En tant qu’« ensemble des droits pécuniaires appartenant à une personne »27, le patrimoine constitue une universalité de droit, c’est-à-dire « un ensemble de choses et de droits assujettis à un but et formant de ce fait une certaine unité »28. Un patrimoine séparé

constitue une masse distincte, détachée du patrimoine général d’un sujet de droit et soumis à un régime juridique propre, différent de celui auquel est soumis le patrimoine général29. Son régime juridique relève de la liberté conventionnelle entre les parties, il ne lie donc pas les tiers et ne leur est pas opposable, en particulier aux créanciers30. Or, pour qu’un patrimoine séparé soit soumis à une administration ou à un régime de responsabilité aux dettes distinct du patrimoine général de son titulaire, cela nécessite une concrétisation dans la loi afin de rendre ces régimes opposables aux tiers31. En principe, une administration séparée entraîne un régime de responsabilité aux dettes dissocié, mais nous verrons que tel n’est pas toujours le cas.

Les patrimoines séparés présentent des caractéristiques communes32. Tout d’abord, celle de la subrogation patrimoniale qui est sans doute la caractéristique la plus importante des patrimoines spéciaux.
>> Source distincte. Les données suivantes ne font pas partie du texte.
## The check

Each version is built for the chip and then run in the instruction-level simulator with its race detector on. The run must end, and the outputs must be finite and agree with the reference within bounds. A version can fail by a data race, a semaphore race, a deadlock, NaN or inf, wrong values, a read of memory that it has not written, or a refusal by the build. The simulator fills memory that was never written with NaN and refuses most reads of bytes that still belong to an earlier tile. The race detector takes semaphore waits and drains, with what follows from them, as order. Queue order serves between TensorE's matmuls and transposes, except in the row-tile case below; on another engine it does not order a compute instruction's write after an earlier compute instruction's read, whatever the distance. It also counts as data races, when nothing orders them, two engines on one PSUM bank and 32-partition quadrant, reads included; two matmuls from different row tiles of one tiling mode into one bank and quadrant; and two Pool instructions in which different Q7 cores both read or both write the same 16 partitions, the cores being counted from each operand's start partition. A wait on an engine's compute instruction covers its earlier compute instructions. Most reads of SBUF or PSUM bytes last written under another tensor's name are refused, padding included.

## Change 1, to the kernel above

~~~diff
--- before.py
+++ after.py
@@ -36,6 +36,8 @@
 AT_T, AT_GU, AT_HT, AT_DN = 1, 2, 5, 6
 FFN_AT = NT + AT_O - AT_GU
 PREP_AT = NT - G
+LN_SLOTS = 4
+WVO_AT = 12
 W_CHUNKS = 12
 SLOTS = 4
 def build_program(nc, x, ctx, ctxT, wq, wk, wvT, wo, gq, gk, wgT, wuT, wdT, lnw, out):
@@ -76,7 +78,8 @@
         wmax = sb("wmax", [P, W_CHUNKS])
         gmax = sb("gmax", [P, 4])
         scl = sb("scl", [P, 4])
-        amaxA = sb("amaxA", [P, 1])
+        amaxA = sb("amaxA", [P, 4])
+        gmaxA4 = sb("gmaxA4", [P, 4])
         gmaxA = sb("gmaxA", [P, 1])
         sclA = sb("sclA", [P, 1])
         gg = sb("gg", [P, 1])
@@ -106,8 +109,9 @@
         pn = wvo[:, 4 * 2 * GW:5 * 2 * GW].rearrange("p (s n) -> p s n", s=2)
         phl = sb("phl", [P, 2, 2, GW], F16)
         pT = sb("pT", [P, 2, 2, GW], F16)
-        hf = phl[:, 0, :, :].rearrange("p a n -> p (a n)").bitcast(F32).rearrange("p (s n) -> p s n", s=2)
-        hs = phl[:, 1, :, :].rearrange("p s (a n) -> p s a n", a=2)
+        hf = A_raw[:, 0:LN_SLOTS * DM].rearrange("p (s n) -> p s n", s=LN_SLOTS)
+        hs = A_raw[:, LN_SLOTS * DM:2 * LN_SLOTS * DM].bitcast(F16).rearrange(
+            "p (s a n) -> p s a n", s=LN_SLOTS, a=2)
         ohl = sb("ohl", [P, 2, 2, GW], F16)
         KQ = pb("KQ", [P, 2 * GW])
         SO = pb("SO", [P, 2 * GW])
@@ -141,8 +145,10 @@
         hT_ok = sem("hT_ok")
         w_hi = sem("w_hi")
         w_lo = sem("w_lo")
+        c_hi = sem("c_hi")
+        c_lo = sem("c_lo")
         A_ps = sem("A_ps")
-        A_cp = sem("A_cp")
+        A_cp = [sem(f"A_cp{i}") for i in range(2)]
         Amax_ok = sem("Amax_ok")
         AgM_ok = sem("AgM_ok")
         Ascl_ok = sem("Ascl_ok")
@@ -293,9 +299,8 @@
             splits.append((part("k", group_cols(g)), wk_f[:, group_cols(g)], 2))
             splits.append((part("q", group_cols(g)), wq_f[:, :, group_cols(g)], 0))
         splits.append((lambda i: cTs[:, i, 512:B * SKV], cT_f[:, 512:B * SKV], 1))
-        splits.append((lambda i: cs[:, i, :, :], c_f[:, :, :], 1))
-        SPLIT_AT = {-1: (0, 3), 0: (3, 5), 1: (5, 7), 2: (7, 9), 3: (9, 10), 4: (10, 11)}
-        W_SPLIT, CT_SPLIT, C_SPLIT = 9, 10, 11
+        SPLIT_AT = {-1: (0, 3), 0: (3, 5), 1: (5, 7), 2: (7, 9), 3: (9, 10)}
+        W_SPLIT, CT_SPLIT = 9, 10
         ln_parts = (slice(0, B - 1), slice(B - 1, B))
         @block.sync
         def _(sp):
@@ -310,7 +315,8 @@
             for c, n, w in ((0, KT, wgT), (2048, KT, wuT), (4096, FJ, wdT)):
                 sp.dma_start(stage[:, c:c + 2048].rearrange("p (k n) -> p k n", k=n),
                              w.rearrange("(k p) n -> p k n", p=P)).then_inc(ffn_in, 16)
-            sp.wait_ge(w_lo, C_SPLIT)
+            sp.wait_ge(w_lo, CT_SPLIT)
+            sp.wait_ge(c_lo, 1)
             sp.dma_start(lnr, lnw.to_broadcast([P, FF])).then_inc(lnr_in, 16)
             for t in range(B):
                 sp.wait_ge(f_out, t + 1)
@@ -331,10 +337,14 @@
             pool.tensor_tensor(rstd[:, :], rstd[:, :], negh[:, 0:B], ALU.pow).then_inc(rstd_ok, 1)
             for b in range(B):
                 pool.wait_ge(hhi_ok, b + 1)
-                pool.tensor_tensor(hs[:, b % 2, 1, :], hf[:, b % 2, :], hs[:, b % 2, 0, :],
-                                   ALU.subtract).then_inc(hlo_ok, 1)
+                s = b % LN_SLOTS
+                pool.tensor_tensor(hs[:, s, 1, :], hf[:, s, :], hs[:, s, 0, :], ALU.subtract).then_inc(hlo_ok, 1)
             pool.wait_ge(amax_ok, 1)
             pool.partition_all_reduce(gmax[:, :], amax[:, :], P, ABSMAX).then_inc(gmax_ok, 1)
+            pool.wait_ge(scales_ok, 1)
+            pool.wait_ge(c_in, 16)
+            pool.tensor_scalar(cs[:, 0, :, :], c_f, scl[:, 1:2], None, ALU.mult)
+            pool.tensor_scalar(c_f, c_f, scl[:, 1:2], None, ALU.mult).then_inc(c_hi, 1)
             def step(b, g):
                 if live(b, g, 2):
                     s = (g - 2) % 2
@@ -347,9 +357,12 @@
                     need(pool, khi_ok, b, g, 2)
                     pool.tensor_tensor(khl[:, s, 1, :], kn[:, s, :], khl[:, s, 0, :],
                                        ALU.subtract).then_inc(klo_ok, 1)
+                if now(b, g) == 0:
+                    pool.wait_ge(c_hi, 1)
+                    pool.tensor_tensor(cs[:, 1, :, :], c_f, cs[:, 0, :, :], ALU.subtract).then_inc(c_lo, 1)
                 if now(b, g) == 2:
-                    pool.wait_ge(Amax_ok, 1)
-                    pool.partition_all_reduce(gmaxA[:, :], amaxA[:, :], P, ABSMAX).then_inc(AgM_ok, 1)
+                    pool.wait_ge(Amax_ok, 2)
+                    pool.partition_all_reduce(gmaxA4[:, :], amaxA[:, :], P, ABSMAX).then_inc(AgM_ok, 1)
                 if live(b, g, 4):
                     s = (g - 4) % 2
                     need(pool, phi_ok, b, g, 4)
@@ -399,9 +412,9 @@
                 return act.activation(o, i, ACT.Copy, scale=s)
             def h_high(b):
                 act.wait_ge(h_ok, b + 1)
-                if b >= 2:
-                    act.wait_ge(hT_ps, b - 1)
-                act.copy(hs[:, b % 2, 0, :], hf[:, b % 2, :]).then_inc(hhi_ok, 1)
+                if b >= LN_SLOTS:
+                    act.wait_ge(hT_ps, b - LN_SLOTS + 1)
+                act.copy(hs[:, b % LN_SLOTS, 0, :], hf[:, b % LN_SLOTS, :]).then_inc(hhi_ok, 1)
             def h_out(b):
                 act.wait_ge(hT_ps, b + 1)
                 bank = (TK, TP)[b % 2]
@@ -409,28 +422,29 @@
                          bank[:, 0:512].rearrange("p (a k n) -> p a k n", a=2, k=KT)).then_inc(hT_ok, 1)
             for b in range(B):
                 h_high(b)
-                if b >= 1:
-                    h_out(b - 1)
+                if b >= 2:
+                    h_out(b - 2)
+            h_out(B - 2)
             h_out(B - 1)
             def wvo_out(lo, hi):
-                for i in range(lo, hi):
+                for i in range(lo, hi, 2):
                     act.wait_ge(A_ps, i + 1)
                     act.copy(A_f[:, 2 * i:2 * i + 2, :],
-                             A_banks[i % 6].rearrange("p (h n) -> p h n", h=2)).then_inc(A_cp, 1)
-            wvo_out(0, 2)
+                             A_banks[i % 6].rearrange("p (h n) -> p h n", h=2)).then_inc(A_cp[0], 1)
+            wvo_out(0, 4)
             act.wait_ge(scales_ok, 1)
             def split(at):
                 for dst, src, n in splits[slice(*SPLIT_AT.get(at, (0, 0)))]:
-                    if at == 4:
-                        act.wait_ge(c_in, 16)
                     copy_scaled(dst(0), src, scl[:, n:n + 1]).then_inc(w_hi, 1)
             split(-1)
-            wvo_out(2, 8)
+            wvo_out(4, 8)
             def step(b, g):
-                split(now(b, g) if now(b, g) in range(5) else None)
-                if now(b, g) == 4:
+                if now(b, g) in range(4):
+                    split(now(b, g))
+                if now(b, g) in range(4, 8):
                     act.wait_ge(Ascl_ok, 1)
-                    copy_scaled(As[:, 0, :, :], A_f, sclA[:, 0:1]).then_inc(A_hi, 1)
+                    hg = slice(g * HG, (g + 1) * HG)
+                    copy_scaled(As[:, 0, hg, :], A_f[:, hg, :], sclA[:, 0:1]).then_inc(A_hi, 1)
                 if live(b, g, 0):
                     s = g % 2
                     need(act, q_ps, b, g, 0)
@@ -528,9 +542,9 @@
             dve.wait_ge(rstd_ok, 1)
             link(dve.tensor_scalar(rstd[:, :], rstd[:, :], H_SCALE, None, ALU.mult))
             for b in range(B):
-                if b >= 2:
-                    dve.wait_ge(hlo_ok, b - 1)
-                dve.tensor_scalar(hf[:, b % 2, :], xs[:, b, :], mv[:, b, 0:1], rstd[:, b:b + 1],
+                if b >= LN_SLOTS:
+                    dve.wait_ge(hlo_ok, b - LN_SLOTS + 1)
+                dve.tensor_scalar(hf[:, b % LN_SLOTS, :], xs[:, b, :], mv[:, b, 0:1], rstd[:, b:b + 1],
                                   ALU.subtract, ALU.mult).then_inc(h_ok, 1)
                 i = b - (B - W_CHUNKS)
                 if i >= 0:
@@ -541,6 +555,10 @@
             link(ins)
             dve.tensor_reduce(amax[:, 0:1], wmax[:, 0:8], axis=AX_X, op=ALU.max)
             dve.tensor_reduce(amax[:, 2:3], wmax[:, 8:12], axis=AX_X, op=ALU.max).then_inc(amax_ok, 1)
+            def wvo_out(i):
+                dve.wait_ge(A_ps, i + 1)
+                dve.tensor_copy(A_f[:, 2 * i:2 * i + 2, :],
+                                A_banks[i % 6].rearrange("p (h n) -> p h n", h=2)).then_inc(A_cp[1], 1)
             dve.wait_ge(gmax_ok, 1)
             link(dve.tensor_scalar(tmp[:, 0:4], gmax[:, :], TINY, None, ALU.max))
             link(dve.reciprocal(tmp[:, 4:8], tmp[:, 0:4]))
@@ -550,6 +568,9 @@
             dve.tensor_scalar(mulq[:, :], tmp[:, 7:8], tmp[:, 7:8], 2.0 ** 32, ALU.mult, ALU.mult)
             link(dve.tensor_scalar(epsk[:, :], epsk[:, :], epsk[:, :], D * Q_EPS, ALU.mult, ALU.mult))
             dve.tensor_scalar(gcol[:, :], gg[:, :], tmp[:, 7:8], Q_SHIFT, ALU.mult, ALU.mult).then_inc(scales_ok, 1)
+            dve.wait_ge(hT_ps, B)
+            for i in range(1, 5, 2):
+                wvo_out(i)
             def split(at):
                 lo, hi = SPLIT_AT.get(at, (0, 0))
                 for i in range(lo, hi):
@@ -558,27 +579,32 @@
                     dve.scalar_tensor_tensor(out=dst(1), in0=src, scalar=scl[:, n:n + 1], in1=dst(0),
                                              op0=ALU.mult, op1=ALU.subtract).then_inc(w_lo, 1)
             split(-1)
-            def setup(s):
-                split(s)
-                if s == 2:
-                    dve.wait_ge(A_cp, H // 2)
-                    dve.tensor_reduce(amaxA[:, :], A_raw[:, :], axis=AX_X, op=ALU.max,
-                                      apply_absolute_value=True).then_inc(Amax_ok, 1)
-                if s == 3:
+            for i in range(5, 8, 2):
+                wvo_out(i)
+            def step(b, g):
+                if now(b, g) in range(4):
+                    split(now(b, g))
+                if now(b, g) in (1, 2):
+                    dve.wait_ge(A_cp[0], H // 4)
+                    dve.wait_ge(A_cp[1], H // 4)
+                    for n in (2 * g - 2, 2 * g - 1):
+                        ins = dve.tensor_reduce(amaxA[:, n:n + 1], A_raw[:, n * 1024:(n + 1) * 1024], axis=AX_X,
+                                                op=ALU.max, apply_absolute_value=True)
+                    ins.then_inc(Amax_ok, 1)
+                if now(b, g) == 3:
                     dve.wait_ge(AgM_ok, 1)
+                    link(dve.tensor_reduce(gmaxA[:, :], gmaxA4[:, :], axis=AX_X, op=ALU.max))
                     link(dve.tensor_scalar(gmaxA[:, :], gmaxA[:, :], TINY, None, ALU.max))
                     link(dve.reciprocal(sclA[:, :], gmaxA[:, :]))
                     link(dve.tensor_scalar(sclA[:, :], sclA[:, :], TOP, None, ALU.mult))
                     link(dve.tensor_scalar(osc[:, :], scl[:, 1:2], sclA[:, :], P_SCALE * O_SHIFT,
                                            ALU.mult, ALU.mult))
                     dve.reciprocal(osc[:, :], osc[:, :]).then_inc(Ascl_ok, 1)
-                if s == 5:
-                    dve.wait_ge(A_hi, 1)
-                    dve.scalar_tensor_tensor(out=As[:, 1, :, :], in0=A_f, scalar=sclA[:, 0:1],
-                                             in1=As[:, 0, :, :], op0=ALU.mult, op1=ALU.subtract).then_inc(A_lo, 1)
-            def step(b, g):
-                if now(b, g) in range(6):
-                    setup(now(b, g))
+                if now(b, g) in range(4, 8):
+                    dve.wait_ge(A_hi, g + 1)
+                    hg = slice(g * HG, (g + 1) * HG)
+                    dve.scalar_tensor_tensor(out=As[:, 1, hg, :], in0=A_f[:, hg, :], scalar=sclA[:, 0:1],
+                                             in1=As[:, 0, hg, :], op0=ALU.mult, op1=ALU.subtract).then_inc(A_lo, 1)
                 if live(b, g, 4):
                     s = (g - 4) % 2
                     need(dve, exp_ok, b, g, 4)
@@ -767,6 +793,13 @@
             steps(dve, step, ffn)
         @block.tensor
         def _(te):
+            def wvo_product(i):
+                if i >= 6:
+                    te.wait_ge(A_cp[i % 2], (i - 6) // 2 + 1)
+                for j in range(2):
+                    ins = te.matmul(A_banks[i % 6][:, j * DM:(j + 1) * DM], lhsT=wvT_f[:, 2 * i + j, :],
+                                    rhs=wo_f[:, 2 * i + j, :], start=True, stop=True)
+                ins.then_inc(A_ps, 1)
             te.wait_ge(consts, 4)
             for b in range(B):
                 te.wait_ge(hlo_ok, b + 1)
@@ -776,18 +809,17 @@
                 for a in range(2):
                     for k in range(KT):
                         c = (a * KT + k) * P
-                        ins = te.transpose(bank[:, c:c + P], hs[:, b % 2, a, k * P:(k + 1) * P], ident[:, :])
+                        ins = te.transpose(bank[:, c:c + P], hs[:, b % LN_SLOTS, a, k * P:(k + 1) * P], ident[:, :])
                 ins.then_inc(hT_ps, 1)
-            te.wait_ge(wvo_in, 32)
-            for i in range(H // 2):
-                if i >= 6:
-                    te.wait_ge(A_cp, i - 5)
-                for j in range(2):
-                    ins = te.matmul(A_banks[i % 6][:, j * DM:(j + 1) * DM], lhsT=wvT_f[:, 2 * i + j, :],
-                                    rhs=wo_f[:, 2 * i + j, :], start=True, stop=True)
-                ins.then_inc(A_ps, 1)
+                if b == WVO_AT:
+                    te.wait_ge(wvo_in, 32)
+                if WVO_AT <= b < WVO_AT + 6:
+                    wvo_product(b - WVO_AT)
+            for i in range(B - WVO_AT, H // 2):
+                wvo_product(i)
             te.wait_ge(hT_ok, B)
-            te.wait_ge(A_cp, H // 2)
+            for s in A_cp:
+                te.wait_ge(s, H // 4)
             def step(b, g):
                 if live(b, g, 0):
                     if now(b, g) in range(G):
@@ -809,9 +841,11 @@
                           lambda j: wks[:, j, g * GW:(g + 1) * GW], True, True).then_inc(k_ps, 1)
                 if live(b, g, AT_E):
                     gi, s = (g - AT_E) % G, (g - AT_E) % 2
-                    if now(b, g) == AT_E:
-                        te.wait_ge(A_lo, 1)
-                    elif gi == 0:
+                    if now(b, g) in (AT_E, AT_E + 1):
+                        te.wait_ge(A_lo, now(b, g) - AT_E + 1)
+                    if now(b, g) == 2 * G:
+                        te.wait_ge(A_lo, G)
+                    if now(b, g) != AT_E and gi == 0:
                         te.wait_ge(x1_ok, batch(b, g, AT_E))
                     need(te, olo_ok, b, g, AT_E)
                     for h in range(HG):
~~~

Elle résulte directement de la reconnaissance par la loi de certains patrimoines séparés opposables aux tiers, elle n’a donc pas besoin de consécration législative33. La subrogation patrimoniale consiste en « la capacité d’un patrimoine de se modifier continuellement »34 tout en ayant pour objectif de conserver la valeur de ce patrimoine35. En d’autres termes, cela signifie que lorsqu’un bien sort du patrimoine de son titulaire, il est substitué par le bien acquis en remplacement ou par son produit sans que cela n’affecte l’autre masse36. La subrogation patrimoniale permet ainsi de conserver la valeur du patrimoine spécial37. Certains patrimoines spéciaux se caractérisent également par une absence de confusion au sens de l’art. 118 al. 2 CO. L’absence de confusion suppose que les dettes qui grèvent chacun des patrimoines séparés ne se confondent pas, de sorte que chaque masse patrimoniale ne répond que de ses propres dettes38. Le titulaire de deux patrimoines ne pourra ainsi pas compenser la créance appartenant à un patrimoine pour éteindre la dette dont doit répondre l’autre patrimoine39. Lorsque le même sujet de droit est créancier et débiteur en même temps envers les masses,

sa créance subsiste en tant qu’ « obligation unipersonnelle »40. Toutefois, si une des masses est amenée à supporter une dette appartenant à l’autre masse, la première, en vertu du système des récompenses, bénéficie d’une créance en remboursement contre la seconde41. Ce régime des récompenses est expressément prévu par la loi à l’art. 209 al. 1 CC en ce qui concerne le régime des acquêts et à l’art. 239 CC pour celui de la communauté des biens42. Il n’a en revanche pas fait l’objet d’une réglementation pour d’autres patrimoines spéciaux43, mais vaut pour tous les patrimoines séparés qu’ils impliquent uniquement une administration séparée ou également un régime de responsabilité dissociée à l’égard des créanciers44.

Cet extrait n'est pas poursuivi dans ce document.